If an attacker can factor $N$, then the private key can be recovered.

This makes integer factorization one of the most important computational problems in applied number theory.

The practical difficulty of factoring large RSA moduli rests on the absence of known efficient classical algorithms for general factorization.

Quantum Factorization

Quantum computation changes the landscape.

Shor’s algorithm factors integers in polynomial time on a sufficiently large fault-tolerant quantum computer.

This does not currently make RSA instantly obsolete in all deployed settings, because building such quantum machines at cryptographic scale remains a major engineering challenge. But theoretically, it shows that factorization is easy in the quantum model.

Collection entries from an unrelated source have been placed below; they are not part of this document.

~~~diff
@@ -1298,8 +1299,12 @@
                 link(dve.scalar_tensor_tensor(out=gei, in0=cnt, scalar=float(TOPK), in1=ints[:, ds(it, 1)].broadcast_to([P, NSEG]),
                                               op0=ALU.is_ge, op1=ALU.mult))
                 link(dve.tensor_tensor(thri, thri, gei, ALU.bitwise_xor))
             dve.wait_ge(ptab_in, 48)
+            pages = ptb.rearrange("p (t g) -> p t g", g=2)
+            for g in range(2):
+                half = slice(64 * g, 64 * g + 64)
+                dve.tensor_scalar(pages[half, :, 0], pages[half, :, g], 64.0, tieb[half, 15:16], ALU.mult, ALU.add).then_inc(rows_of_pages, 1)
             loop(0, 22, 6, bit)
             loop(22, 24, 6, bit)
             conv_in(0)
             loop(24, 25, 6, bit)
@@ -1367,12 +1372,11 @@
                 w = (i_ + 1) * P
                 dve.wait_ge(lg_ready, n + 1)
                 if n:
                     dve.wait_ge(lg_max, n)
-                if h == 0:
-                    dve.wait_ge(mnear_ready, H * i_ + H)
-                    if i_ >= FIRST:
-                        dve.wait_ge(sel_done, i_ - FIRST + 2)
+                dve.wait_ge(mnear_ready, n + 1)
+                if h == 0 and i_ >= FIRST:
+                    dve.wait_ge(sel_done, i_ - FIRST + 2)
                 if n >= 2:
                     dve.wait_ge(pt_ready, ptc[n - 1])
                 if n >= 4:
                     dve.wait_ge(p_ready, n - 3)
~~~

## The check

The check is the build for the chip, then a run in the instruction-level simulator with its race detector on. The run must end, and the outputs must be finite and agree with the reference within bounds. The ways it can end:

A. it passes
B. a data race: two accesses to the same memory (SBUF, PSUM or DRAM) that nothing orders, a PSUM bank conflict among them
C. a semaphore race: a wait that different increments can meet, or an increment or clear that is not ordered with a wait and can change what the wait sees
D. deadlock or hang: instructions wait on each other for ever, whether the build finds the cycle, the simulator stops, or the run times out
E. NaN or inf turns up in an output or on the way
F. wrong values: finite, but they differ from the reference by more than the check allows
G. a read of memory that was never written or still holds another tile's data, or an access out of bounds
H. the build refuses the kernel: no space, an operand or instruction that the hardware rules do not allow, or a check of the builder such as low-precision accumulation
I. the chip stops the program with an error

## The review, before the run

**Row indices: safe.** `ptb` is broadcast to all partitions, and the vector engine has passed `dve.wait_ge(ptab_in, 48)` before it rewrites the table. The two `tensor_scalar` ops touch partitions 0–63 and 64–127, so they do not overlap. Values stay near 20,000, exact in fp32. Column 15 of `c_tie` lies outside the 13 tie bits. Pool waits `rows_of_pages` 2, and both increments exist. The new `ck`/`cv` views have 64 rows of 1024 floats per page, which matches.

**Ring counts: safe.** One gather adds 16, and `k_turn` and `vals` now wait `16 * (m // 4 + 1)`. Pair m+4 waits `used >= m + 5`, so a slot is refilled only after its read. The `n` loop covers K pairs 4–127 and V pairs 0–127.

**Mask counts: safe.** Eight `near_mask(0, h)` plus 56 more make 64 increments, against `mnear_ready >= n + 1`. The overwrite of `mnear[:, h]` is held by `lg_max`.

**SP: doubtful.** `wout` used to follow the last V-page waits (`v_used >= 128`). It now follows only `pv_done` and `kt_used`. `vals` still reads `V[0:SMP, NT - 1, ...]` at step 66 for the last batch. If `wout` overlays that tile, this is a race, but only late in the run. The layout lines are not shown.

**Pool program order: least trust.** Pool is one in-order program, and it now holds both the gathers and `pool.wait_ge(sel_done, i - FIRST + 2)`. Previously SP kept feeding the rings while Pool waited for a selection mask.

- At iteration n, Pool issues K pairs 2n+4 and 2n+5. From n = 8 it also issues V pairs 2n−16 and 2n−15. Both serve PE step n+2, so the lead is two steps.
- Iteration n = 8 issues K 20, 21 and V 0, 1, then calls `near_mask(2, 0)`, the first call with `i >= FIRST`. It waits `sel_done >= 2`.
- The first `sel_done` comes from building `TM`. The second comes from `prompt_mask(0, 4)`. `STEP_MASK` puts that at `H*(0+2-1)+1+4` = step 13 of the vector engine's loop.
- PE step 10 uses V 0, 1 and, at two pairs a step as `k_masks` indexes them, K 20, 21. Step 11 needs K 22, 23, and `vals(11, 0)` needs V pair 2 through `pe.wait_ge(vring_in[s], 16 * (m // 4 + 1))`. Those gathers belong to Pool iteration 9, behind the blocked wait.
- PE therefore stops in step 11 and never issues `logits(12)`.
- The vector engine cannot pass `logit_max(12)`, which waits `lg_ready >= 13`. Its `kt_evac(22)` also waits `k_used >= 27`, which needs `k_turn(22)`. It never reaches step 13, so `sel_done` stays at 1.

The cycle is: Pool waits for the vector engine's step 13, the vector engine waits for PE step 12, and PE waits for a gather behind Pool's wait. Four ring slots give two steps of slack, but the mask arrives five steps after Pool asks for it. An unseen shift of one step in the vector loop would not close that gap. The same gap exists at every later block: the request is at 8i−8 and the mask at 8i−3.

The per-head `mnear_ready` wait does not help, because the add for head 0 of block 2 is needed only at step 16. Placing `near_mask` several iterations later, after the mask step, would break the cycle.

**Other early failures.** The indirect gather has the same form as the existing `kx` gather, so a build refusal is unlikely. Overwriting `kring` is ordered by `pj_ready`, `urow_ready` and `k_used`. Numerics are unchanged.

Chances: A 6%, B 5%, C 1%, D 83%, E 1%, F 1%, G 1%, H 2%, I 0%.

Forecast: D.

This is one reason post-quantum cryptography studies systems based on problems other than integer factorization and discrete logarithms.

Factoring Versus Primality Testing

It is important to distinguish factorization from primality testing.

Primality testing asks whether $n$ is prime.

Factorization asks for the complete prime decomposition of $n$.

The first problem is known to be solvable in deterministic polynomial time. The second has no known polynomial-time classical algorithm.

Thus an integer can be easy to recognize as composite while still being hard to factor.

Practical Factorization Strategy

A practical factorization system usually combines several methods:

trial division to remove small factors,
Pollard rho for small to medium factors,
ECM for medium factors,
quadratic sieve for moderate composite numbers,
number field sieve for large difficult composites.

The best method depends on the size of $n$, the size of its unknown factors, and any special algebraic structure.

Conceptual Importance

Integer factorization lies at the intersection of elementary arithmetic and deep computation.

The problem begins with the fundamental theorem of arithmetic, but its efficient solution involves:

modular arithmetic,
smooth numbers,
elliptic curves,
algebraic number fields,
sparse linear algebra,
analytic estimates,
computational complexity.

Factorization illustrates a recurring pattern in modern number theory: simple questions about integers can require powerful structures from many areas of mathematics.